I’ve recently joined the team of anglers at Vardis Tackle, a progressive company with plenty of options for specimen anglers, so I selected a length of Downfall Skinline, a coated braid of which I carefully (and easily!) peeled back a short section of the coating to give a couple of inches of flexibility near the hook, added a Gripper hook from the same stable, and tied a fairly long hook link before adding a wafter bait in the hope it would settle nicely on top of the extensive weed growth. Once all three rigs had been changed, they were despatched to their respective positions with the hook firmly sandwiched between two pieces of rig foam to protect the hook point and slow the descent of the bait further so it would be perfectly placed!
After three hours, I’d noticed a couple of other anglers on the far bank, but hadn’t see them catch, and I still hadn’t spotted any fish… confidence is a fragile thing and mine was close to being shattered again! A hour later though, a small indication saw my alarm give a single bleep, and I watched the bobbin twitch almost imperceptibly. A short pause… then another single bleep… then a slow spilling of line from the spool saw the bobbin climb and I lifted the rod into solid resistance! A short (and in truth, dull) fight saw a 15lb 4oz common carp hit the net which was duly weighed and returned.
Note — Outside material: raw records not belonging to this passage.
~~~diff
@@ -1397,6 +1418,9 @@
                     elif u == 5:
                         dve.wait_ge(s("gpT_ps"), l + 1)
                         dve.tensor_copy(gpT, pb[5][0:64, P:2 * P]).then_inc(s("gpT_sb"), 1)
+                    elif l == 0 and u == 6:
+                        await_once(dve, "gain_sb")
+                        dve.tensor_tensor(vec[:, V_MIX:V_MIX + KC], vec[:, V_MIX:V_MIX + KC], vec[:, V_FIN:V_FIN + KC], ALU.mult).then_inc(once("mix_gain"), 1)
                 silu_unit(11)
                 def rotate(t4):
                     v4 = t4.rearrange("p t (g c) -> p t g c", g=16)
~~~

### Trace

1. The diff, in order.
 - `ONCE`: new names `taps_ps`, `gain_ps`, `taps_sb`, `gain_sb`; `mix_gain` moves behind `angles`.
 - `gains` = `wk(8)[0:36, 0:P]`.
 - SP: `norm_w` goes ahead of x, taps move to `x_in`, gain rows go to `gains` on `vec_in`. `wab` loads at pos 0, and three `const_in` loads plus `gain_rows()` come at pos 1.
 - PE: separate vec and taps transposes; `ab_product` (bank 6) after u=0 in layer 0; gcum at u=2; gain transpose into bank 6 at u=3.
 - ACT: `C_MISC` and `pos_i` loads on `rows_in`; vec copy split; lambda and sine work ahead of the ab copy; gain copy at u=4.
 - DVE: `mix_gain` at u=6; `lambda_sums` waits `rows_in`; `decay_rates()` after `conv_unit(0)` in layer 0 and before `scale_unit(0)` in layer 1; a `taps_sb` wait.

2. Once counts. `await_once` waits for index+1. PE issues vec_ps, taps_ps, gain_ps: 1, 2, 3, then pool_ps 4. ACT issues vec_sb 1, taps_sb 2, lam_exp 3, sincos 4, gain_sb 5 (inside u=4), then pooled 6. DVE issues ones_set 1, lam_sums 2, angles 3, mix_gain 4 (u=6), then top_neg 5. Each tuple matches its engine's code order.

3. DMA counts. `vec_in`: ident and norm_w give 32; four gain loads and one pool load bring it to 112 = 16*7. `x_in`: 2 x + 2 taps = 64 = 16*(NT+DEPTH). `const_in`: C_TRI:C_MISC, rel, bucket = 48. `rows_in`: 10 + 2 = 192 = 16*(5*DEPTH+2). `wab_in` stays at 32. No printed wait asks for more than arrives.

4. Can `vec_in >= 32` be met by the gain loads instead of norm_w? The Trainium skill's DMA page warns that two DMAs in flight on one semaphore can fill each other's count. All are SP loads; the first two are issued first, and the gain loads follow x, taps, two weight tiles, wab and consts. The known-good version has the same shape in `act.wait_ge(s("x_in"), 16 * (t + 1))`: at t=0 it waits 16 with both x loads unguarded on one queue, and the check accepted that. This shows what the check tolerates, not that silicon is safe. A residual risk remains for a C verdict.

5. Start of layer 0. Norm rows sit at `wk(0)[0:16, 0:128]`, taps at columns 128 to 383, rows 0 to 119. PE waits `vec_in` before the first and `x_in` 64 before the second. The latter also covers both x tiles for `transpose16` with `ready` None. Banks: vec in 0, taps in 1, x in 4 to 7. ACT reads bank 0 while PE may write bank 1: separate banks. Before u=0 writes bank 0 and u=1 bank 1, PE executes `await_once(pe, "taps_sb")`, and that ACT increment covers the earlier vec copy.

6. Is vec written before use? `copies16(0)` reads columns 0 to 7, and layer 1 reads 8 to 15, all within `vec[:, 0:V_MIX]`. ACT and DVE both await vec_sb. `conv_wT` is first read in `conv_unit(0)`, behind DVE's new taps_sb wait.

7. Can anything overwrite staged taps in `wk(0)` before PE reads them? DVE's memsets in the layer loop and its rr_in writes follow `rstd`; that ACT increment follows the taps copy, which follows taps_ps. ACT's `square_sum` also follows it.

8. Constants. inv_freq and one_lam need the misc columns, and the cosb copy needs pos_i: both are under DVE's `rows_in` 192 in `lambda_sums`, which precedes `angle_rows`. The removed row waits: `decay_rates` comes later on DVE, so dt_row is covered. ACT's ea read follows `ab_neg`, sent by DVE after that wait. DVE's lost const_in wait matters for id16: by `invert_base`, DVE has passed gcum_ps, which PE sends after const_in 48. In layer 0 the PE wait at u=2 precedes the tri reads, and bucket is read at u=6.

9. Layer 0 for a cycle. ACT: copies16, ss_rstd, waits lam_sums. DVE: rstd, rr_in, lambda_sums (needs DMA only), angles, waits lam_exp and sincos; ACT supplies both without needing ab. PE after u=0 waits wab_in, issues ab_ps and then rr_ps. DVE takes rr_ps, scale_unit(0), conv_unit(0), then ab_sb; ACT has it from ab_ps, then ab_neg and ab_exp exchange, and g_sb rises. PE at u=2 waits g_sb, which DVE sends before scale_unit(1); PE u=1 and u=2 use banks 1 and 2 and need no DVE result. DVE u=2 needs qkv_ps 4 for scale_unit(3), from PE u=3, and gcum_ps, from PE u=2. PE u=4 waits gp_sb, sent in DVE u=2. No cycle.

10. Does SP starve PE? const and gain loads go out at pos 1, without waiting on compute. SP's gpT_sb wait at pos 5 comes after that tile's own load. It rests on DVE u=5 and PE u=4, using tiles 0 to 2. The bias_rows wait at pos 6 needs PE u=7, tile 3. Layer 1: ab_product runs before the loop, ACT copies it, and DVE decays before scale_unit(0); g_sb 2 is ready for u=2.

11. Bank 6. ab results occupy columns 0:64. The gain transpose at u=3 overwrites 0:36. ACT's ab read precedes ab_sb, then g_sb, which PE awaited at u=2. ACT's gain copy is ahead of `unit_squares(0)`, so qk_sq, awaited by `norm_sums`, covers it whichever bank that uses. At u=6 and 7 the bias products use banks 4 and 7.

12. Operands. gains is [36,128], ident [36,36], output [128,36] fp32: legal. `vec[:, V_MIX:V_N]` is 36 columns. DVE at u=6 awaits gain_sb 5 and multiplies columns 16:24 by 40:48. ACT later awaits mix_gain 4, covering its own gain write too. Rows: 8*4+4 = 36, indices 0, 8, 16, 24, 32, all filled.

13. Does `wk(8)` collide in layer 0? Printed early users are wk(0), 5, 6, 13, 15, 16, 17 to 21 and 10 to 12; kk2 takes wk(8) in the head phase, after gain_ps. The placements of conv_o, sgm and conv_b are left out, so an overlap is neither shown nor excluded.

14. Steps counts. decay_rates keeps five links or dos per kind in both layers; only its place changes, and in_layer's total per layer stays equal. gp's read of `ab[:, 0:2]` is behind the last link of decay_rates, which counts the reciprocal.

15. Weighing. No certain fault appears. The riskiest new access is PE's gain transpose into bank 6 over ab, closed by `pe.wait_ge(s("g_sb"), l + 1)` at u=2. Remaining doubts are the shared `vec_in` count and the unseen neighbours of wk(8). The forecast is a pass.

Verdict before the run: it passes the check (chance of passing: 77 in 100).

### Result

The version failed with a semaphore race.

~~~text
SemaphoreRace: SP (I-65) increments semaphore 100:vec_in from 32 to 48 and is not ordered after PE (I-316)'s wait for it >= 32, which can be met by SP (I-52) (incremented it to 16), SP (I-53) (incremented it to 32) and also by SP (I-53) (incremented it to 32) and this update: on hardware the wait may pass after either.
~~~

I was happy to have caught, especially as I’d never fished the venue before, and considered stowing the gear and returning home to get warmed up, but there is always ‘one last cast’!
The water was heavily coloured after a night of heavy rain, so I’d chosen to use a Mainline Baits Essential IB wafter.
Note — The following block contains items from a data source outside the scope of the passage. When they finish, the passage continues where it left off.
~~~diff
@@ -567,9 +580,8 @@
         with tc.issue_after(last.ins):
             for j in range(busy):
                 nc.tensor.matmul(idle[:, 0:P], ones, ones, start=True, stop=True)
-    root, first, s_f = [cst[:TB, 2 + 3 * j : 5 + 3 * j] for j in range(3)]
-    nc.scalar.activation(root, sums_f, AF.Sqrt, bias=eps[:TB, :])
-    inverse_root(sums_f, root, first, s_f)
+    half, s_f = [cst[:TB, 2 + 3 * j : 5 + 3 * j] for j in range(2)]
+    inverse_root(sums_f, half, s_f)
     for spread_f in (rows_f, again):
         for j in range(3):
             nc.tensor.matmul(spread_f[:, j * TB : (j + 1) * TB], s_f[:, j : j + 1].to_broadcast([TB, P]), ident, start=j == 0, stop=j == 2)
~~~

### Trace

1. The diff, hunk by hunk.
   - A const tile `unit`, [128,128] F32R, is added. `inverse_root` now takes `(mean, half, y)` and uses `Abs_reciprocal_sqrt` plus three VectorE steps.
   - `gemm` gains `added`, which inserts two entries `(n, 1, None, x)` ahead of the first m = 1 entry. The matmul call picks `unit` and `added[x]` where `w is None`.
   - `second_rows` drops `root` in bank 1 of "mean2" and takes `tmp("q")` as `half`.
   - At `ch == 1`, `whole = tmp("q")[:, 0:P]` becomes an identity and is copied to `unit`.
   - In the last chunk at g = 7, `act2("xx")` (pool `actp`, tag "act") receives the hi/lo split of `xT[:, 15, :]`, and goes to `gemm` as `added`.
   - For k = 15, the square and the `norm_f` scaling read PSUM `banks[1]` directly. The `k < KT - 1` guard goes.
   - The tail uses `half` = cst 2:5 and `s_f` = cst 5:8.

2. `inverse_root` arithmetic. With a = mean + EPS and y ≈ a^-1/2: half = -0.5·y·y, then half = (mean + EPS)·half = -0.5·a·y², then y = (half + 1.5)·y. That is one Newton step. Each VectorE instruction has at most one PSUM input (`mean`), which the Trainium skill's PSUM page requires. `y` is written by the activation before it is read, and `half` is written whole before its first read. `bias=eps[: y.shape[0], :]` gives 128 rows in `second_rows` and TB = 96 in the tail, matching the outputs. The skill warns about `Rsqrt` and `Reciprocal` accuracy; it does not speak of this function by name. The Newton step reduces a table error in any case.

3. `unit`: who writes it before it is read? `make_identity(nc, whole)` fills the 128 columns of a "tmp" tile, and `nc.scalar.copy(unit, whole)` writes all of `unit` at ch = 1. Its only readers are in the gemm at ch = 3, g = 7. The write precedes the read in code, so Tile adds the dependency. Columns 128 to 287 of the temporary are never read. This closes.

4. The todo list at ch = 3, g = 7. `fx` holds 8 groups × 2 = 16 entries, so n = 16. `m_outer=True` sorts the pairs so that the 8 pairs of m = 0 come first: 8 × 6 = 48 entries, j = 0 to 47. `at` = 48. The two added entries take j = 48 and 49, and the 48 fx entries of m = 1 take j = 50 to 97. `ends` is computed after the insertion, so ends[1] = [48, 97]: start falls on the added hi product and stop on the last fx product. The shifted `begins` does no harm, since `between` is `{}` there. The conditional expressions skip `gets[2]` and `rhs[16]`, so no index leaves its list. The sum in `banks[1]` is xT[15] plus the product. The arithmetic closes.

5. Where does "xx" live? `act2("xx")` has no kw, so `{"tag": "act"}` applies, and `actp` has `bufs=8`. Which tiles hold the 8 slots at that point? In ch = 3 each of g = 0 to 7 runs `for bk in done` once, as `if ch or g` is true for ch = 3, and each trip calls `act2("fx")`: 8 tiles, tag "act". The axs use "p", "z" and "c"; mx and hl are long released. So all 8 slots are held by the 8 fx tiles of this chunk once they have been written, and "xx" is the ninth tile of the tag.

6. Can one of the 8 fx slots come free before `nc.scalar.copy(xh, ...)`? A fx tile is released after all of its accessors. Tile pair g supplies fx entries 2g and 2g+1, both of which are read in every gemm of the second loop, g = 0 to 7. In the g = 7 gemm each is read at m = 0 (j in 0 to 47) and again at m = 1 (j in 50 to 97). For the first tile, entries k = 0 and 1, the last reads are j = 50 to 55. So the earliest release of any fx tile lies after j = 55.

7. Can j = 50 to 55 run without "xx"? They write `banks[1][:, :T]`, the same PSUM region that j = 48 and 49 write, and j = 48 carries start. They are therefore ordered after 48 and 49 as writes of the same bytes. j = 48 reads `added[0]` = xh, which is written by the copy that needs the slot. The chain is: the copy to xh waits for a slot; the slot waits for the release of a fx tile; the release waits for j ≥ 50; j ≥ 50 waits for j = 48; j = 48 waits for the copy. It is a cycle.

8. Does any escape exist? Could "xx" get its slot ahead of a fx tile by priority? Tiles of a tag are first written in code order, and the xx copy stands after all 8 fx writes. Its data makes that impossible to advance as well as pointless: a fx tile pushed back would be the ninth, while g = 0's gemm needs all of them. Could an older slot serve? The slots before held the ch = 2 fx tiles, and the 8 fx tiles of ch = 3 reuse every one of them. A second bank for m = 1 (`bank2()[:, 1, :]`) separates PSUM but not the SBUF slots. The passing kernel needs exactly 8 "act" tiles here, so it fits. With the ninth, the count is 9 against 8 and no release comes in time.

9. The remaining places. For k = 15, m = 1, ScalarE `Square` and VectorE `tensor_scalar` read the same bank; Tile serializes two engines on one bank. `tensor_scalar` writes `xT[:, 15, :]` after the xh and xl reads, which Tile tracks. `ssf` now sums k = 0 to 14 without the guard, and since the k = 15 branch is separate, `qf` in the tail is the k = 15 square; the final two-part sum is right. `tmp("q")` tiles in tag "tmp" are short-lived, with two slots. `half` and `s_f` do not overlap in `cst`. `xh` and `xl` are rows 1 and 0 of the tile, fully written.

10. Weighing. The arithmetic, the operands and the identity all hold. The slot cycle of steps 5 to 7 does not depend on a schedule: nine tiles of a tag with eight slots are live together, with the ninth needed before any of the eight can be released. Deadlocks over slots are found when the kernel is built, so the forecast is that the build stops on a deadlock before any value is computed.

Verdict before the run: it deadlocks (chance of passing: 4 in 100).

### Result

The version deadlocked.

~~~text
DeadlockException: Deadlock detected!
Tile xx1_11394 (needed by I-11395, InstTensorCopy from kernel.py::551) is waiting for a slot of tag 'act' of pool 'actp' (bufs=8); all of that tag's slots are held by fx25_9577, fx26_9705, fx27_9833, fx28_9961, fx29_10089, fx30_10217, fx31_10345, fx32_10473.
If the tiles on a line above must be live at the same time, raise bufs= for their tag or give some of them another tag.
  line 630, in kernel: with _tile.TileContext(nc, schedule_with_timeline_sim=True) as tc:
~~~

This particular bait has a fruity scent, and it’s yellow colour makes it visible even in the murkiest of swims, so I was fairly confident that it would be the bait of choice on the day. The carp confirmed my suspicions, so the bait was quickly changed and recast, and I flicked a few more Cell baits out with a throwing stick… mainly to amuse the coots!
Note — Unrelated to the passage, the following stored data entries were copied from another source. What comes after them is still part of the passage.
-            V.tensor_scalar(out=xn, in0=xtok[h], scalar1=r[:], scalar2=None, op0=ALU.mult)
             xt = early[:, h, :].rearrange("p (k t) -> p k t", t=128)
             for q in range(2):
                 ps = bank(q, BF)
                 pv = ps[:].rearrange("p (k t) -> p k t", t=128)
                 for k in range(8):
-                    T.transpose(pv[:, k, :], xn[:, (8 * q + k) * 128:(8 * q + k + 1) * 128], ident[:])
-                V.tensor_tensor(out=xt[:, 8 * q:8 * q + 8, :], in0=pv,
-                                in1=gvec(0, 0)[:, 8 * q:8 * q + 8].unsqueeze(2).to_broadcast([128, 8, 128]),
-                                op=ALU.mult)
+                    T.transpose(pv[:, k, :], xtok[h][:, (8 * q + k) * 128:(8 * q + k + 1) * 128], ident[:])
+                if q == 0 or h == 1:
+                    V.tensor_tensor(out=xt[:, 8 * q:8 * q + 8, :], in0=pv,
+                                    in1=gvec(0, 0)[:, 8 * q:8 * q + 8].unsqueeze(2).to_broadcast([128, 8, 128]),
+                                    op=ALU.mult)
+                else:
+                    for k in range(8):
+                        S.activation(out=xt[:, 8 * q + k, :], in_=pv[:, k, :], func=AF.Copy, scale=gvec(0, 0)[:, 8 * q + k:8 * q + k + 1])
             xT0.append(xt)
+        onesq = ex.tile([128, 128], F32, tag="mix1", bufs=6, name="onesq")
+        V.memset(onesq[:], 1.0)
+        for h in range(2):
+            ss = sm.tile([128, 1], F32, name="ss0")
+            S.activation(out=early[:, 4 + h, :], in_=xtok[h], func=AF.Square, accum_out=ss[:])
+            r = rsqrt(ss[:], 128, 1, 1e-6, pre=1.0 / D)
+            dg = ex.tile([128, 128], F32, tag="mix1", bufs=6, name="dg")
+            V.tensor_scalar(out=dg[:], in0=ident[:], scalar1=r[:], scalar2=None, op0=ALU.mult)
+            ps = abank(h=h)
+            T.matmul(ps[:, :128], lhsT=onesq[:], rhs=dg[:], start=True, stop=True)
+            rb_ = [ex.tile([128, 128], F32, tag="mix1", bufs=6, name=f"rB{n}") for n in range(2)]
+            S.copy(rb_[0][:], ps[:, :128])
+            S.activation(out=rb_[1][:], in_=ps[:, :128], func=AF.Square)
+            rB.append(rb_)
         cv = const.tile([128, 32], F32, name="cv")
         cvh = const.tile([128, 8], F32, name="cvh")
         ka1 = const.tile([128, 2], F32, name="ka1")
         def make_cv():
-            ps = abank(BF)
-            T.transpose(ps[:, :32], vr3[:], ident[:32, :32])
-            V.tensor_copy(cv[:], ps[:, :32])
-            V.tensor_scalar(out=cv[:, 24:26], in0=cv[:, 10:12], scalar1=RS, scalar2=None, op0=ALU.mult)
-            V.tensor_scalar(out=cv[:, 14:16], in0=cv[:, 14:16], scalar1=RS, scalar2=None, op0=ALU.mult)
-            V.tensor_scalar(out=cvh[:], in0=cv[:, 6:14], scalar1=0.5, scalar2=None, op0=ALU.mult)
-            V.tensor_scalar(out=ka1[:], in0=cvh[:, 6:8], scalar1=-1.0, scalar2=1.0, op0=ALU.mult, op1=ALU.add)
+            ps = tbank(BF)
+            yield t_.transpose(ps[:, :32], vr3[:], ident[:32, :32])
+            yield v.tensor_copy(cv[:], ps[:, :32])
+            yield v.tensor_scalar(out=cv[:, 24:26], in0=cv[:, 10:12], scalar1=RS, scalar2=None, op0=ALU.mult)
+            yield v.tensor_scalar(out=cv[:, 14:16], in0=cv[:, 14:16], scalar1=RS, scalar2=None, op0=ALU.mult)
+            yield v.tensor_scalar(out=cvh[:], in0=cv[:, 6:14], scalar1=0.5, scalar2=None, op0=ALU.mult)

Whilst discussing the merits of photography with a passing bird enthusiast, the receiver in my pocket vibrated and I turned to see the same bobbin twitch again. Confusingly, it stopped, then shifted once more before remaining motionless for almost two minutes, before thumping the rod blank as the fish realised it couldn’t shift the super sharp hook! This one put up a far more spirited battle, engaging all sorts of tricks to put me off including diving into a set of nearby tree roots before it too was safely landed!
A very dark old common lay on the mat; dorsal fin torn by age old scraps, scales dulled by age, this was one of the ‘originals’ I’d come for… and I had a photographer standing right next to me! The gentleman was kind enough to oblige my request for a few catch shots, before the old warrior was weighed at 21lb 2oz and gently put back to fight another day…
By now it was late afternoon, and I’d done enough to convince myself I was doing it right after all; a nice brace of fish from a water I’d only read about, and I think I was the only angler who caught, so I had to be pleased! Confidence is now brimming again, and I can’t wait for next week!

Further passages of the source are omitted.